AVAILABLE DATA: Begin

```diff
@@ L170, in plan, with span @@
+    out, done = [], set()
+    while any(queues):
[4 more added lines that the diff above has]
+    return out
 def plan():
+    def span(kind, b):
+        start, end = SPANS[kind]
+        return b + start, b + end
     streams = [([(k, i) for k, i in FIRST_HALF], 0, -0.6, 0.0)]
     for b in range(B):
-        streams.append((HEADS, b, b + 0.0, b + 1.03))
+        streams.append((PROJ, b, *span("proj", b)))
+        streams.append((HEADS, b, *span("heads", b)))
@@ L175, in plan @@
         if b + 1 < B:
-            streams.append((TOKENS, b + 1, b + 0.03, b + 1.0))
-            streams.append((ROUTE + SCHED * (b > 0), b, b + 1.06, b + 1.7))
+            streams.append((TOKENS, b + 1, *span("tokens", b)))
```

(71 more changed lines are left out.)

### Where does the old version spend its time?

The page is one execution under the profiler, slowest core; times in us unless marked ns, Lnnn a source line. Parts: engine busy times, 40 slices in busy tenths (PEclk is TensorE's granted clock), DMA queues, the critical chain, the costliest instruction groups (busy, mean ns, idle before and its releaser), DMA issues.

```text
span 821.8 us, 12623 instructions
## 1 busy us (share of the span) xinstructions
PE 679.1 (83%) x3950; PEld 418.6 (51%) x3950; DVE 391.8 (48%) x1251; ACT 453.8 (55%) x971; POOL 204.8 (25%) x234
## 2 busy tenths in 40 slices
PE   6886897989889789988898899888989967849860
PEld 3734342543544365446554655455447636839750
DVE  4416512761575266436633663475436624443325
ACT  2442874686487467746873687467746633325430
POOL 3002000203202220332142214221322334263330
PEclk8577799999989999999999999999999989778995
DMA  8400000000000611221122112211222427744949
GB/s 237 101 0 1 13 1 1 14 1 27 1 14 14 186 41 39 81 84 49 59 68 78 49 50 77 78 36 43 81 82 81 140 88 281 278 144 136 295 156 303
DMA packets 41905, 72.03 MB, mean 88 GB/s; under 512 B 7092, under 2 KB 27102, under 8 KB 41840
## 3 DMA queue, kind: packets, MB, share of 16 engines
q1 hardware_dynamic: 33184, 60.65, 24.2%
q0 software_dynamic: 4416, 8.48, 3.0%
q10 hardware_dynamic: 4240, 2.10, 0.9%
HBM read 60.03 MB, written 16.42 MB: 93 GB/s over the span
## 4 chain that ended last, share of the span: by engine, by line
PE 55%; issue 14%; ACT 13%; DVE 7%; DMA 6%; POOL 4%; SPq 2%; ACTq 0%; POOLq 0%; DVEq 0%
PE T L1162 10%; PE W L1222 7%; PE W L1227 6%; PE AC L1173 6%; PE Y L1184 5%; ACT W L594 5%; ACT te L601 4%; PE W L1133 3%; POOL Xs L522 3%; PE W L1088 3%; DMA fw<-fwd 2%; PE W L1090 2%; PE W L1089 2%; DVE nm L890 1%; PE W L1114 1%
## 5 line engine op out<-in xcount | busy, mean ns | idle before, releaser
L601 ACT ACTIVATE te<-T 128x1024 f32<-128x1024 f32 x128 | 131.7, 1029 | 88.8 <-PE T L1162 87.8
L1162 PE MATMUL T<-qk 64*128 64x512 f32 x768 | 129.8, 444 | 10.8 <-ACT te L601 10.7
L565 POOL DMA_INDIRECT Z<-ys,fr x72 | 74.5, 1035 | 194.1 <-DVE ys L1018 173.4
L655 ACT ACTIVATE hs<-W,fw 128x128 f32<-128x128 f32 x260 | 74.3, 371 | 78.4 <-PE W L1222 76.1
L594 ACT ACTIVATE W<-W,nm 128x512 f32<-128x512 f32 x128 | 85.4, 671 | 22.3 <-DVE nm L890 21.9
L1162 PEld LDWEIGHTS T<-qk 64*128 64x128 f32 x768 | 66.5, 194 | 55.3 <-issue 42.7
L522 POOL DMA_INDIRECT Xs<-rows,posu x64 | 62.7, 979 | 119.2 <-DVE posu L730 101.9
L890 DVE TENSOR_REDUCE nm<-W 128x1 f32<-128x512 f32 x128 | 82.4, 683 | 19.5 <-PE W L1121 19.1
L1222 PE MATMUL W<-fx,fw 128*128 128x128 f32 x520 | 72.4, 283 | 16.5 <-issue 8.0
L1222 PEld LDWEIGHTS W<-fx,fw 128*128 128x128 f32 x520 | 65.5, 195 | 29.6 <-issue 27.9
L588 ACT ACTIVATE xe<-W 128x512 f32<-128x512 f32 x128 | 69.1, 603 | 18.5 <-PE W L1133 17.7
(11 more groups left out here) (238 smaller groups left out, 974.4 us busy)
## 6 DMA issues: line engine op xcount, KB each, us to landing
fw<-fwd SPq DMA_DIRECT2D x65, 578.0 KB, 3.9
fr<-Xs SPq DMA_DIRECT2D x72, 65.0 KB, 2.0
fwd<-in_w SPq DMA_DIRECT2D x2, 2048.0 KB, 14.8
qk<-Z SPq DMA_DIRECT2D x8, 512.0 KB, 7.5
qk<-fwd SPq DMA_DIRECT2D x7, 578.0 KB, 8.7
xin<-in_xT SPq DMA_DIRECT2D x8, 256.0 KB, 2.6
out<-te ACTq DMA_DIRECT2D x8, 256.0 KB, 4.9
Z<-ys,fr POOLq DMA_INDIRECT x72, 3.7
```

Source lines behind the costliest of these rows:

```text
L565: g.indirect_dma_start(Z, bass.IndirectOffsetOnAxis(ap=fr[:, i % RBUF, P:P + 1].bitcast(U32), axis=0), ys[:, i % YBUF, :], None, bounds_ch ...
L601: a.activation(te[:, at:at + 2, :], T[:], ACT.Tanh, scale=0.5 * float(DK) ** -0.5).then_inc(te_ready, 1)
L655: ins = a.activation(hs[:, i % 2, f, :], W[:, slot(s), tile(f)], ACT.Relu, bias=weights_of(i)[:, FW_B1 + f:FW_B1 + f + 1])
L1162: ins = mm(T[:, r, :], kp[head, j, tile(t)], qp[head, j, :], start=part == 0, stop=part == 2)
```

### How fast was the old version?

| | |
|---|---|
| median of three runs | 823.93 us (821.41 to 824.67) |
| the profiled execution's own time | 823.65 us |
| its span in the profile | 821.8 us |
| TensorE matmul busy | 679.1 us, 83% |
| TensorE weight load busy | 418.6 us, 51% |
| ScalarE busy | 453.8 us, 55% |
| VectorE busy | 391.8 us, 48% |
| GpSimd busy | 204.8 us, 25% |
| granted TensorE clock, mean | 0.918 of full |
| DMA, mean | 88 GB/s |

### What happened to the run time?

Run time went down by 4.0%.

AVAILABLE DATA: End

(WHAT TO PRODUCE)
Reproduce the whole listing without changing anything.

(RESPONSE BELOW)
```diff
@@ L170, in plan, with span @@
+    out, done = [], set()
+    while any(queues):
[4 more added lines that the diff above has]
+    return out
 def plan():
+    def span(kind, b):
+        start, end = SPANS[kind]
+        return b + start, b + end
     streams = [([(k, i) for k, i in FIRST_HALF], 0, -0.6, 0.0)]
     for b in range(B):
-        streams.append((HEADS, b, b + 0.0, b + 1.03))
+        streams.append((PROJ, b, *span("proj", b)))
+        streams.append((HEADS, b, *span("heads", b)))
@@ L175, in plan @@
         if b + 1 < B:
-            streams.append((TOKENS, b + 1, b + 0.03, b + 1.0))
-            streams.append((ROUTE + SCHED * (b > 0), b, b + 1.06, b + 1.7))
+            streams.append((TOKENS, b + 1, *span("tokens", b)))
```

(71 more changed lines are left out.)

### Where does the old version spend its time?

The page is one execution under the profiler, slowest core; times in us unless marked ns, Lnnn a source line. Parts: engine busy times, 40 slices in busy tenths (PEclk is TensorE's granted clock), DMA queues, the critical chain, the costliest instruction groups (busy, mean ns, idle before and its releaser), DMA issues.

```text
span 821.8 us, 12623 instructions
## 1 busy us (share of the span) xinstructions
PE 679.1 (83%) x3950; PEld 418.6 (51%) x3950; DVE 391.8 (48%) x1251; ACT 453.8 (55%) x971; POOL 204.8 (25%) x234
## 2 busy tenths in 40 slices
PE   6886897989889789988898899888989967849860
PEld 3734342543544365446554655455447636839750
DVE  4416512761575266436633663475436624443325
ACT  2442874686487467746873687467746633325430
POOL 3002000203202220332142214221322334263330
PEclk8577799999989999999999999999999989778995
DMA  8400000000000611221122112211222427744949
GB/s 237 101 0 1 13 1 1 14 1 27 1 14 14 186 41 39 81 84 49 59 68 78 49 50 77 78 36 43 81 82 81 140 88 281 278 144 136 295 156 303
DMA packets 41905, 72.03 MB, mean 88 GB/s; under 512 B 7092, under 2 KB 27102, under 8 KB 41840
## 3 DMA queue, kind: packets, MB, share of 16 engines
q1 hardware_dynamic: 33184, 60.65, 24.2%
q0 software_dynamic: 4416, 8.48, 3.0%
q10 hardware_dynamic: 4240, 2.10, 0.9%
HBM read 60.03 MB, written 16.42 MB: 93 GB/s over the span
## 4 chain that ended last, share of the span: by engine, by line
PE 55%; issue 14%; ACT 13%; DVE 7%; DMA 6%; POOL 4%; SPq 2%; ACTq 0%; POOLq 0%; DVEq 0%
PE T L1162 10%; PE W L1222 7%; PE W L1227 6%; PE AC L1173 6%; PE Y L1184 5%; ACT W L594 5%; ACT te L601 4%; PE W L1133 3%; POOL Xs L522 3%; PE W L1088 3%; DMA fw<-fwd 2%; PE W L1090 2%; PE W L1089 2%; DVE nm L890 1%; PE W L1114 1%
## 5 line engine op out<-in xcount | busy, mean ns | idle before, releaser
L601 ACT ACTIVATE te<-T 128x1024 f32<-128x1024 f32 x128 | 131.7, 1029 | 88.8 <-PE T L1162 87.8
L1162 PE MATMUL T<-qk 64*128 64x512 f32 x768 | 129.8, 444 | 10.8 <-ACT te L601 10.7
L565 POOL DMA_INDIRECT Z<-ys,fr x72 | 74.5, 1035 | 194.1 <-DVE ys L1018 173.4
L655 ACT ACTIVATE hs<-W,fw 128x128 f32<-128x128 f32 x260 | 74.3, 371 | 78.4 <-PE W L1222 76.1
L594 ACT ACTIVATE W<-W,nm 128x512 f32<-128x512 f32 x128 | 85.4, 671 | 22.3 <-DVE nm L890 21.9
L1162 PEld LDWEIGHTS T<-qk 64*128 64x128 f32 x768 | 66.5, 194 | 55.3 <-issue 42.7
L522 POOL DMA_INDIRECT Xs<-rows,posu x64 | 62.7, 979 | 119.2 <-DVE posu L730 101.9
L890 DVE TENSOR_REDUCE nm<-W 128x1 f32<-128x512 f32 x128 | 82.4, 683 | 19.5 <-PE W L1121 19.1
L1222 PE MATMUL W<-fx,fw 128*128 128x128 f32 x520 | 72.4, 283 | 16.5 <-issue 8.0
L1222 PEld LDWEIGHTS W<-fx,fw 128*128 128x128 f32 x520 | 65.5, 195 | 29.6 <-issue 27.9
L588 ACT ACTIVATE xe<-W 128x512 f32<-128x512 f32 x128 | 69.1, 603 | 18.5 <-PE W L1133 17.7
(11 more groups left out here) (238 smaller groups left out, 974.4 us busy)
## 6 DMA issues: line engine op xcount, KB each, us to landing
fw<-fwd SPq DMA_DIRECT2D x65, 578.0 KB, 3.9
fr<-Xs SPq DMA_DIRECT2D x72, 65.0 KB, 2.0
fwd<-in_w SPq DMA_DIRECT2D x2, 2048.0 KB, 14.8
qk<-Z SPq DMA_DIRECT2D x8, 512.0 KB, 7.5
qk<-fwd SPq DMA_DIRECT2D x7, 578.0 KB, 8.7
xin<-in_xT SPq DMA_DIRECT2D x8, 256.0 KB, 2.6
out<-te ACTq DMA_DIRECT2D x8, 256.0 KB, 4.9
Z<-ys,fr POOLq DMA_INDIRECT x72, 3.7
```

Source lines behind the costliest of these rows:

```text
L565: g.indirect_dma_start(Z, bass.IndirectOffsetOnAxis(ap=fr[:, i % RBUF, P:P + 1].bitcast(U32), axis=0), ys[:, i % YBUF, :], None, bounds_ch ...
L601: a.activation(te[:, at:at + 2, :], T[:], ACT.Tanh, scale=0.5 * float(DK) ** -0.5).then_inc(te_ready, 1)
L655: ins = a.activation(hs[:, i % 2, f, :], W[:, slot(s), tile(f)], ACT.Relu, bias=weights_of(i)[:, FW_B1 + f:FW_B1 + f + 1])
L1162: ins = mm(T[:, r, :], kp[head, j, tile(t)], qp[head, j, :], start=part == 0, stop=part == 2)
```

### How fast was the old version?

| | |
|---|---|
| median of three runs | 823.93 us (821.41 to 824.67) |
| the profiled execution's own time | 823.65 us |
| its span in the profile | 821.8 us |
| TensorE matmul busy | 679.1 us, 83% |
| TensorE weight load busy | 418.6 us, 51% |
| ScalarE busy | 453.8 us, 55% |
| VectorE busy | 391.8 us, 48% |
| GpSimd busy | 204.8 us, 25% |
| granted TensorE clock, mean | 0.918 of full |
| DMA, mean | 88 GB/s |

### What happened to the run time?

Run time went down by 4.0%.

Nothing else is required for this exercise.